Investor Makin Sadis Minta Cuan ke Kantor Sri Mulyani

Jakarta, CNBC Indonesia - Efek suku bunga tinggi bisa membebani biaya bunga utang pemerintah ke depan. Tingginya beban bunga utang ke depan setidaknya tercermin dari semakin tingginya yield atau imbal hasil yang diminta investor saat lelang Surat Berharga Negara (SBN).
Kenaikan imbal hasil SBN di lelang mengikuti pergerakan yang terjadi di pasar sekunder serta internasional, terutama Amerika Serikat (AS). Imbal hasil US Treasury tenor 10 tahun dengan cepat melonjak dari 3,9% pada awal 2024 menjadi 4,3% pada perdagangan kemarin, Rabu (26/6/2024).
Lonjakan imbal hasil US Treasury ini memaksa negara-negara lain untuk menawarkan imbal hasil yang tinggi pula agar investor tidak lari ke AS. Imbal hasil SBN di pasar sekunder pun ikut melonjak menjadi 7,08% pada perdagangan kemarin dari 6,9% pada awal tahun.

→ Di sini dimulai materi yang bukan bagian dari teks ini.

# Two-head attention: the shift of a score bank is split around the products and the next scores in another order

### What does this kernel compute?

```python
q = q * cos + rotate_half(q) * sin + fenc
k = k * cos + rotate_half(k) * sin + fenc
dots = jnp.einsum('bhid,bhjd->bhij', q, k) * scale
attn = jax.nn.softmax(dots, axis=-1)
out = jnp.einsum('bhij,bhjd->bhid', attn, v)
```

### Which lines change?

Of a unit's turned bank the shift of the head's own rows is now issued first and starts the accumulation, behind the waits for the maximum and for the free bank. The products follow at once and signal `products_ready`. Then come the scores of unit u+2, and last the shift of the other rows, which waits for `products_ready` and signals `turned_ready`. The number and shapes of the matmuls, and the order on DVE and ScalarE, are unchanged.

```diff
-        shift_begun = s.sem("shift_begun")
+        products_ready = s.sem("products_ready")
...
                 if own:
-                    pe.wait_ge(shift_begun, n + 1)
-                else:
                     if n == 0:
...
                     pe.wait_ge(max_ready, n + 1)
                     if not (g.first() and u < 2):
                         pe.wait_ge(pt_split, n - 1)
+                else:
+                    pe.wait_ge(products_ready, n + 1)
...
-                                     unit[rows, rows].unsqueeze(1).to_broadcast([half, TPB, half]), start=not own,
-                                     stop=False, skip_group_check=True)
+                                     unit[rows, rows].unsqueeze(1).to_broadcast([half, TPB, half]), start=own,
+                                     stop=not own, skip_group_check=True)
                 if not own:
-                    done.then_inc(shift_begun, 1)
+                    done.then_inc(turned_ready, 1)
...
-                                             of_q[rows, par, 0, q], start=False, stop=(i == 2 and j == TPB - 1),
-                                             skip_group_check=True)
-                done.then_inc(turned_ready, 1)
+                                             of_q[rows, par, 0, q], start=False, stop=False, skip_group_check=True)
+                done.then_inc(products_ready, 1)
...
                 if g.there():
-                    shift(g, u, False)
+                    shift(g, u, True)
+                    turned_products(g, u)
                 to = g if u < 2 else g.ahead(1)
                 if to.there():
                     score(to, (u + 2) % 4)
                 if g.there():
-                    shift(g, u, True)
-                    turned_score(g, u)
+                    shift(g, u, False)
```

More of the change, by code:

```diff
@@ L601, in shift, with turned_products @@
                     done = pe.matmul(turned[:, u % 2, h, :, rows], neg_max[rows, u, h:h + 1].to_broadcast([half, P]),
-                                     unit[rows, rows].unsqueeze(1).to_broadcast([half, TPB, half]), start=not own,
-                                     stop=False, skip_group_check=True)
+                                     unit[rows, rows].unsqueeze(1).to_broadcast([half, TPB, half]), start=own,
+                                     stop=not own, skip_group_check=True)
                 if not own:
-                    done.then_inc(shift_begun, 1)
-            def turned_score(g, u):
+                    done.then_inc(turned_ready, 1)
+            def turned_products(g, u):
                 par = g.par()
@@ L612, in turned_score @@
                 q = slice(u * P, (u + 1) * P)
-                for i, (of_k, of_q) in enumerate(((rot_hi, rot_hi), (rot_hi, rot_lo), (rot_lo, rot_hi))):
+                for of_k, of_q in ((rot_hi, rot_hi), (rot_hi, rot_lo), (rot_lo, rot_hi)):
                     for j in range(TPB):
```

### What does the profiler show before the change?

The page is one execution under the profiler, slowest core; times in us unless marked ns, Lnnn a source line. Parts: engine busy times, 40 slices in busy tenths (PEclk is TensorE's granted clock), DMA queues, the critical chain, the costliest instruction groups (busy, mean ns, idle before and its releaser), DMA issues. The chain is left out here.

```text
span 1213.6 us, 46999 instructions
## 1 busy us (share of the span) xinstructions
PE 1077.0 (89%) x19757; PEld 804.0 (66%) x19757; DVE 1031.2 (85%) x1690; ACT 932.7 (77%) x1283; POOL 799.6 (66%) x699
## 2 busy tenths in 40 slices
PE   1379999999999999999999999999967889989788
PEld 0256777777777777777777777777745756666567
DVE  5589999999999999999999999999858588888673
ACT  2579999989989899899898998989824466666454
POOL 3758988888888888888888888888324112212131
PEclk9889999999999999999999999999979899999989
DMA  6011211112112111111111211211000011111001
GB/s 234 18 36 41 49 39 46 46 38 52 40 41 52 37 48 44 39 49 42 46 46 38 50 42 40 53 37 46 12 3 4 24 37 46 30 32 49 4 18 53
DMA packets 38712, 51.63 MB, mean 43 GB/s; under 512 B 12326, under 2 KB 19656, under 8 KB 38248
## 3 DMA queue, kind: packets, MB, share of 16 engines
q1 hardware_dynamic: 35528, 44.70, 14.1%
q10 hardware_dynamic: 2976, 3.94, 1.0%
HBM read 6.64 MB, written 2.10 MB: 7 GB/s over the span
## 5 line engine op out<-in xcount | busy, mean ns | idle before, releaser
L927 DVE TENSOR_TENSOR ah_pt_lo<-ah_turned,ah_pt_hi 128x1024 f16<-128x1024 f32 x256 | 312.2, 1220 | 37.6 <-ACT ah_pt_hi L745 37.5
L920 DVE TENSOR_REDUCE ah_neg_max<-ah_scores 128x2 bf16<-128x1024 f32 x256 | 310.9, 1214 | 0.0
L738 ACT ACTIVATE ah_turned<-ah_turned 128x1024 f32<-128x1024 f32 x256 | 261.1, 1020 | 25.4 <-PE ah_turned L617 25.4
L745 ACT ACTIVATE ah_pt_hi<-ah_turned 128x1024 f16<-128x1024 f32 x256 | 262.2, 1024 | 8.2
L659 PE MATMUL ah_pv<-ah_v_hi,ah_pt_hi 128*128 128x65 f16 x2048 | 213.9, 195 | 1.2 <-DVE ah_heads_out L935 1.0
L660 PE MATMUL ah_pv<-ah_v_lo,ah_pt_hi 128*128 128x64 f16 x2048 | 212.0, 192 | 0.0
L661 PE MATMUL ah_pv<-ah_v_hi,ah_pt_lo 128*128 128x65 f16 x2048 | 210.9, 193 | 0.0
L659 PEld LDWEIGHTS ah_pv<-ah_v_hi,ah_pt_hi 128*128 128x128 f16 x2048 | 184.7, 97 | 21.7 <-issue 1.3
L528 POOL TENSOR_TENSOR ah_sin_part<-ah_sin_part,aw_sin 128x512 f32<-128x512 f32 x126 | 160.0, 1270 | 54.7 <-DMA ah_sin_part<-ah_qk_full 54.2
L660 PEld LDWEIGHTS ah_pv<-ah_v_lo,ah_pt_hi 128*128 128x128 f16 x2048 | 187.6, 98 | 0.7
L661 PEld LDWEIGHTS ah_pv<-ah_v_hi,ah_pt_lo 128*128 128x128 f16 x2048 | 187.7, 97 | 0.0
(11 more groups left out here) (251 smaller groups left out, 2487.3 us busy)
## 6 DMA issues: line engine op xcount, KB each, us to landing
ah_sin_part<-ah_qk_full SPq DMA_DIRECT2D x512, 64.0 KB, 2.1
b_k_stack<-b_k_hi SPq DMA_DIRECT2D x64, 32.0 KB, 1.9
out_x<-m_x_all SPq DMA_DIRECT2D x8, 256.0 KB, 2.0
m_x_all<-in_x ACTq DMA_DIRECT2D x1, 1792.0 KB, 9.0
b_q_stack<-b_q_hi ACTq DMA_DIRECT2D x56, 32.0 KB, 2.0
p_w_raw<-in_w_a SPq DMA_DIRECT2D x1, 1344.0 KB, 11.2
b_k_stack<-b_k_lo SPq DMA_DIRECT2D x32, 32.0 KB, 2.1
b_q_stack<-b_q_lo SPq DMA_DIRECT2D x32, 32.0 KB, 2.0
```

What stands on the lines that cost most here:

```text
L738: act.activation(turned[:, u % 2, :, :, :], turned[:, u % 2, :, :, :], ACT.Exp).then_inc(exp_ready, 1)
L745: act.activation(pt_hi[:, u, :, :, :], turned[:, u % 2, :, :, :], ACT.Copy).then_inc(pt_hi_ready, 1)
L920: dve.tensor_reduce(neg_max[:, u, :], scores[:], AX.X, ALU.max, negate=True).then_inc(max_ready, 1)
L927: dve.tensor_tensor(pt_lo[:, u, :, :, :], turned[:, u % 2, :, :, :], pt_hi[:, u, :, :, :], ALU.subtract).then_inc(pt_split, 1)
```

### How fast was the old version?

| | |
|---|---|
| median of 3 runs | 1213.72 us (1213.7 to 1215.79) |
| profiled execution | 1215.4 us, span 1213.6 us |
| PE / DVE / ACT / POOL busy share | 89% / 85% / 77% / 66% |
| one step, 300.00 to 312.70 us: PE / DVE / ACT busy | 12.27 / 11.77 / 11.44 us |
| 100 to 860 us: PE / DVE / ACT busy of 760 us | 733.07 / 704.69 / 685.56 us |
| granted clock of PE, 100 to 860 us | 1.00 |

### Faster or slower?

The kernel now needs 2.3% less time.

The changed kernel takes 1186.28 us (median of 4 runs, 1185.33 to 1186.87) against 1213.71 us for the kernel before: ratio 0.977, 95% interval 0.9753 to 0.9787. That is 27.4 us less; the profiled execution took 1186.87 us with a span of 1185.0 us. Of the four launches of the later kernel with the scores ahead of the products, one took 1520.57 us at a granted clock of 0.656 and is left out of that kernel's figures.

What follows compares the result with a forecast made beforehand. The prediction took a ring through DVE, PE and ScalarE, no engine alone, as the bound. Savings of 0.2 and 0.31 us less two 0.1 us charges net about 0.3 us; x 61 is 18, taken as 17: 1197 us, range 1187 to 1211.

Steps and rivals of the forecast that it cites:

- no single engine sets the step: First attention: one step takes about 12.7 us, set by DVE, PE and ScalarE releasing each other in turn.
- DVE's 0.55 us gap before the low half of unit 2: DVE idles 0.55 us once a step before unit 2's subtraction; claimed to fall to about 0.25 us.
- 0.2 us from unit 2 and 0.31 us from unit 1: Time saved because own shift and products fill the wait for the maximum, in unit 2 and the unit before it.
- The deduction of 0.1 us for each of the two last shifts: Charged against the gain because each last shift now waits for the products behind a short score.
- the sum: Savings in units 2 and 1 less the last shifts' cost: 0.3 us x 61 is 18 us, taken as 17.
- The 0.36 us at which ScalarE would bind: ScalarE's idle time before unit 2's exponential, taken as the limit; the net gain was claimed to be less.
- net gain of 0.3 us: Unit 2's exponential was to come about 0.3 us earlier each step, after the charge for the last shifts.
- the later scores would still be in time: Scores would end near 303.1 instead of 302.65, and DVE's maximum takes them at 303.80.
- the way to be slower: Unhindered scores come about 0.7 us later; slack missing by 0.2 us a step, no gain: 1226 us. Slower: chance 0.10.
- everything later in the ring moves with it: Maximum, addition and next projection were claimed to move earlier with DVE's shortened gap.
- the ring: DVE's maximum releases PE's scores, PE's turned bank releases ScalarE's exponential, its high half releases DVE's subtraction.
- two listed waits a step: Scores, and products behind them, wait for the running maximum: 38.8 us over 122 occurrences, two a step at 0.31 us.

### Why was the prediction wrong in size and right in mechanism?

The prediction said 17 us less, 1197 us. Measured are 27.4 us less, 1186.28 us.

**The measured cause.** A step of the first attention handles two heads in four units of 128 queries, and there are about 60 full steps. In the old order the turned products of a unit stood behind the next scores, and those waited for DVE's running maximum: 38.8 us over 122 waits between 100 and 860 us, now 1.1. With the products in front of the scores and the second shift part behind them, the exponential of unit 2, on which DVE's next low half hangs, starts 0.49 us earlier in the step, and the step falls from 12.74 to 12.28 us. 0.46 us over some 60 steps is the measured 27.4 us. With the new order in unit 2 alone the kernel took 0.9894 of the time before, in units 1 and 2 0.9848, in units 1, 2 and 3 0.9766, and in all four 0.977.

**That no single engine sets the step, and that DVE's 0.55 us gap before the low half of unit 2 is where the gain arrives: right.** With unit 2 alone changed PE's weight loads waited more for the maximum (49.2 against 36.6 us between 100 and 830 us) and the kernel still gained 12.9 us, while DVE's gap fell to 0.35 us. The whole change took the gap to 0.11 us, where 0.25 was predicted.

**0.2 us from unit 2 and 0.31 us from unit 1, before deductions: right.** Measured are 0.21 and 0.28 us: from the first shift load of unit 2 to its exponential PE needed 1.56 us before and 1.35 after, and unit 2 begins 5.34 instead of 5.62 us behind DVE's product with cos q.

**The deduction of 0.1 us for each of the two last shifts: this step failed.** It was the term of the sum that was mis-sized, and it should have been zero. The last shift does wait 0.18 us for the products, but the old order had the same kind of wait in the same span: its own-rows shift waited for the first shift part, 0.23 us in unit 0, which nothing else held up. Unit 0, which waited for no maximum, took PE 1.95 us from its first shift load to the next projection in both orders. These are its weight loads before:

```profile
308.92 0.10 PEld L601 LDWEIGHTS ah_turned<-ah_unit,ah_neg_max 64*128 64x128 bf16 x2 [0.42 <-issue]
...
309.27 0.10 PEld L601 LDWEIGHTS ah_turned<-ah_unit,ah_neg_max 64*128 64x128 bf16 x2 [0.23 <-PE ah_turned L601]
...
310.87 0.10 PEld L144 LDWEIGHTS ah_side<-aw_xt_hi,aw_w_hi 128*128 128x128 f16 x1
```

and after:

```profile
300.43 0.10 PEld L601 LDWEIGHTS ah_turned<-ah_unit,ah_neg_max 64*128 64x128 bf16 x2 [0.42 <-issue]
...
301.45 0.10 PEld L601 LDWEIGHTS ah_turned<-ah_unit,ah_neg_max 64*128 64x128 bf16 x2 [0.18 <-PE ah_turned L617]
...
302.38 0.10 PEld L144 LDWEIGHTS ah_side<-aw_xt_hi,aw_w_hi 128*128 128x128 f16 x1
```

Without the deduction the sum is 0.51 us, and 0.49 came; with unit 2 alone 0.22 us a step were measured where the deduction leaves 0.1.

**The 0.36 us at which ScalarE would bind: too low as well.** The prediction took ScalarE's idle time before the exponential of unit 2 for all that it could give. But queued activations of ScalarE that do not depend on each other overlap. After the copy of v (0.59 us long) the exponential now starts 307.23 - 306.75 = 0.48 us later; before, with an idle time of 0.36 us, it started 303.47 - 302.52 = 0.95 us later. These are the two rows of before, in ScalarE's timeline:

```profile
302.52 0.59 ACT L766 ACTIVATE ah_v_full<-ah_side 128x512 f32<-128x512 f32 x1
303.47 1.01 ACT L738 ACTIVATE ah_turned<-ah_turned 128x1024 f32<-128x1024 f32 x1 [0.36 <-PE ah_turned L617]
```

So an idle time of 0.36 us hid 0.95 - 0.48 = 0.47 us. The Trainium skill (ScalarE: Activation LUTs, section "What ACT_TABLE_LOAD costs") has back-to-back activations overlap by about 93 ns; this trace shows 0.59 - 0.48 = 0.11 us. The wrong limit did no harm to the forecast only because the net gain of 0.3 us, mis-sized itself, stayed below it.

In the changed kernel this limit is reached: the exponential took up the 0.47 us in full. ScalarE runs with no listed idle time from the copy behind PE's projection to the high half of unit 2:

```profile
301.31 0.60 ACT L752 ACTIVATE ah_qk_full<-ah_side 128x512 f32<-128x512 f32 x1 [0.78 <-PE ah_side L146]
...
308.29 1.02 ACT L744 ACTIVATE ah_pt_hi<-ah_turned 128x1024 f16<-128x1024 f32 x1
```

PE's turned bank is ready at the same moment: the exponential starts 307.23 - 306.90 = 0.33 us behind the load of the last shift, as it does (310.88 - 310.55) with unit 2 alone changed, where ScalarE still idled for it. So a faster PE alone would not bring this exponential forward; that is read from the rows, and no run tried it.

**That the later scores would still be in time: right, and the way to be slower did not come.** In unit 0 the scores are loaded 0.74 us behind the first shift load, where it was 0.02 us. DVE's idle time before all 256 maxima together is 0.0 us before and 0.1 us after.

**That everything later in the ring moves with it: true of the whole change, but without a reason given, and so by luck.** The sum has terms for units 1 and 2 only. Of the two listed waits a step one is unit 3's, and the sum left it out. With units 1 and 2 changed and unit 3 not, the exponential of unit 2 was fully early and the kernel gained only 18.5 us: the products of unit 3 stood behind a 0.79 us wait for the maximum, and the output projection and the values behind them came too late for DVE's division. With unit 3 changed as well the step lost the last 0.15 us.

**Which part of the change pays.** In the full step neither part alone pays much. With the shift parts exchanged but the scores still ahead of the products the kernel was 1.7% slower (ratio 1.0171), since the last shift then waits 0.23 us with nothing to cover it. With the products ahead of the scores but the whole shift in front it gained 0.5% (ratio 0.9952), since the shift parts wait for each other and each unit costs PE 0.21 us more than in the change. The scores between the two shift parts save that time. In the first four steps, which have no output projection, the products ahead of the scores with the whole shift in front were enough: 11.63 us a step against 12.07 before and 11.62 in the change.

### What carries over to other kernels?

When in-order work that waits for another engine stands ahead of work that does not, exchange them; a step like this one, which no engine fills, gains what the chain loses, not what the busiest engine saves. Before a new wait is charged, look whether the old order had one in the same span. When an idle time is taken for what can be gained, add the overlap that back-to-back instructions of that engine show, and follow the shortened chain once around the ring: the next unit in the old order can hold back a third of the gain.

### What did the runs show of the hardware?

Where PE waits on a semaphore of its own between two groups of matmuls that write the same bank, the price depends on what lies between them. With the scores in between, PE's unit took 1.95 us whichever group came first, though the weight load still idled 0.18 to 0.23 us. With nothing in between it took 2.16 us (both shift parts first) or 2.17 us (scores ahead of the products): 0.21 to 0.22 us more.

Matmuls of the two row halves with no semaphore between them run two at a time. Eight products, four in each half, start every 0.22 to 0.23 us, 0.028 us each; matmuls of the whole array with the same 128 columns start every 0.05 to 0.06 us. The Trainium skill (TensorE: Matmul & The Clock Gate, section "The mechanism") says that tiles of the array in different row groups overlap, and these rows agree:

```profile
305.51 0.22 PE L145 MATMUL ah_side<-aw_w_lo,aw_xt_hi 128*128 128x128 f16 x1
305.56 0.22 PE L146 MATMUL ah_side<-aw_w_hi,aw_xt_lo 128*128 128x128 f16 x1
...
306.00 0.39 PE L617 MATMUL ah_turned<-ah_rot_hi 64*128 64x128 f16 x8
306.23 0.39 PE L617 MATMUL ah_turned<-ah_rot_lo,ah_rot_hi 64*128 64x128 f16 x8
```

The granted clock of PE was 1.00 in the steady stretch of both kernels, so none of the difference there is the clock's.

Berdasarkan data Ditjen Pengelolaan Pembiayaan dan Risiko (DJPPR), pada lelang Surat Utang Negara (SUN) menunjukkan kenaikan yield yang cukup signifikan dari awal tahun hingga lelang terakhir pada Selasa lalu (25/6/2024). Sebagai catatan, lelang SBN adalah pasar perdana dalam penjualan SBN di mana investor bisa meminta atau melakukan bid imbal hasil yang diinginkan secara langsung kepada pemerintah saat membeli SBN.
Jika melihat pada tabel di bawah ini, tercermin kenaikan yield tertinggi terjadi pada surat uang seri benchmark tenor 10 tahun (FR100). Pada lelang Selasa lalu, imbal hasil obligasi 10 tahun yang diminta investor mencapai 7,27% yang tertinggi dan terendah 7,07%. Yield rata-rata tertimbang yang dimenangkan adalah 7,09%.
Sebagai perbandingan, yield tertinggi yang diminta investor pada lelang pertama tahun ini untuk SBN tenor 10 tahun adalah 6,75% dan terendah adalah 6,58%. Yield rata-rata tertimbang yang dimenangkan adalah 6,62%.
Imbal hasil yang dimenangkan untuk tenor 10 tahun bahkan jauh di atas asumsi imbal hasil SBN tenor 10 tahun dalam APBN 2024 yang ditetapkan 6,7%.
Hal serupa juga terjadi pada seri tenor 5 tahun dan 30 tahun, meskipun tidak setinggi kenaikan pada seri benchmark.
Yield yang meningkat ini tentunya akan membebani pemerintah ke depan karena pemerintah harus membayar ongkos pinjaman yang lebih mahal. Kondisi ini bisa memberikan dampak bagi ruang APBN semakin menyempit.
Pasalnya, dalam APBN 2024 alokasi belanja pemerintah untuk pembayaran bunga utang sudah mencapai 20,2%. Porsi ini bahkan melampaui porsi belanja pegawai yang mencapai 19,6% sebagai komponen yang sempat menduduki porsi terbesar belanja negara pada 2023.
Hal ini sepatutnya menjadi sinyal bahwa kenaikan suku bunga yang berimplikasi pada melambungnya beban bunga utang telah menjadi sinyal beban keuangan yang mengerus belanja negara.
Sebagai catatan untuk rasio utang pemerintah terhadap PDB per akhir tahun lalu mencapai 38,59%. Rasio utang ini memang masih terbilang cukup baik, karena masih di bawah ambang batas yang ditentukan Undang-Undang sebesar 60%.
Sebagai catatan, nilai total utang pemerintah Indonesia sudah mencapai Rp8.144,69 triliun per tanggal 31 Desember 2023.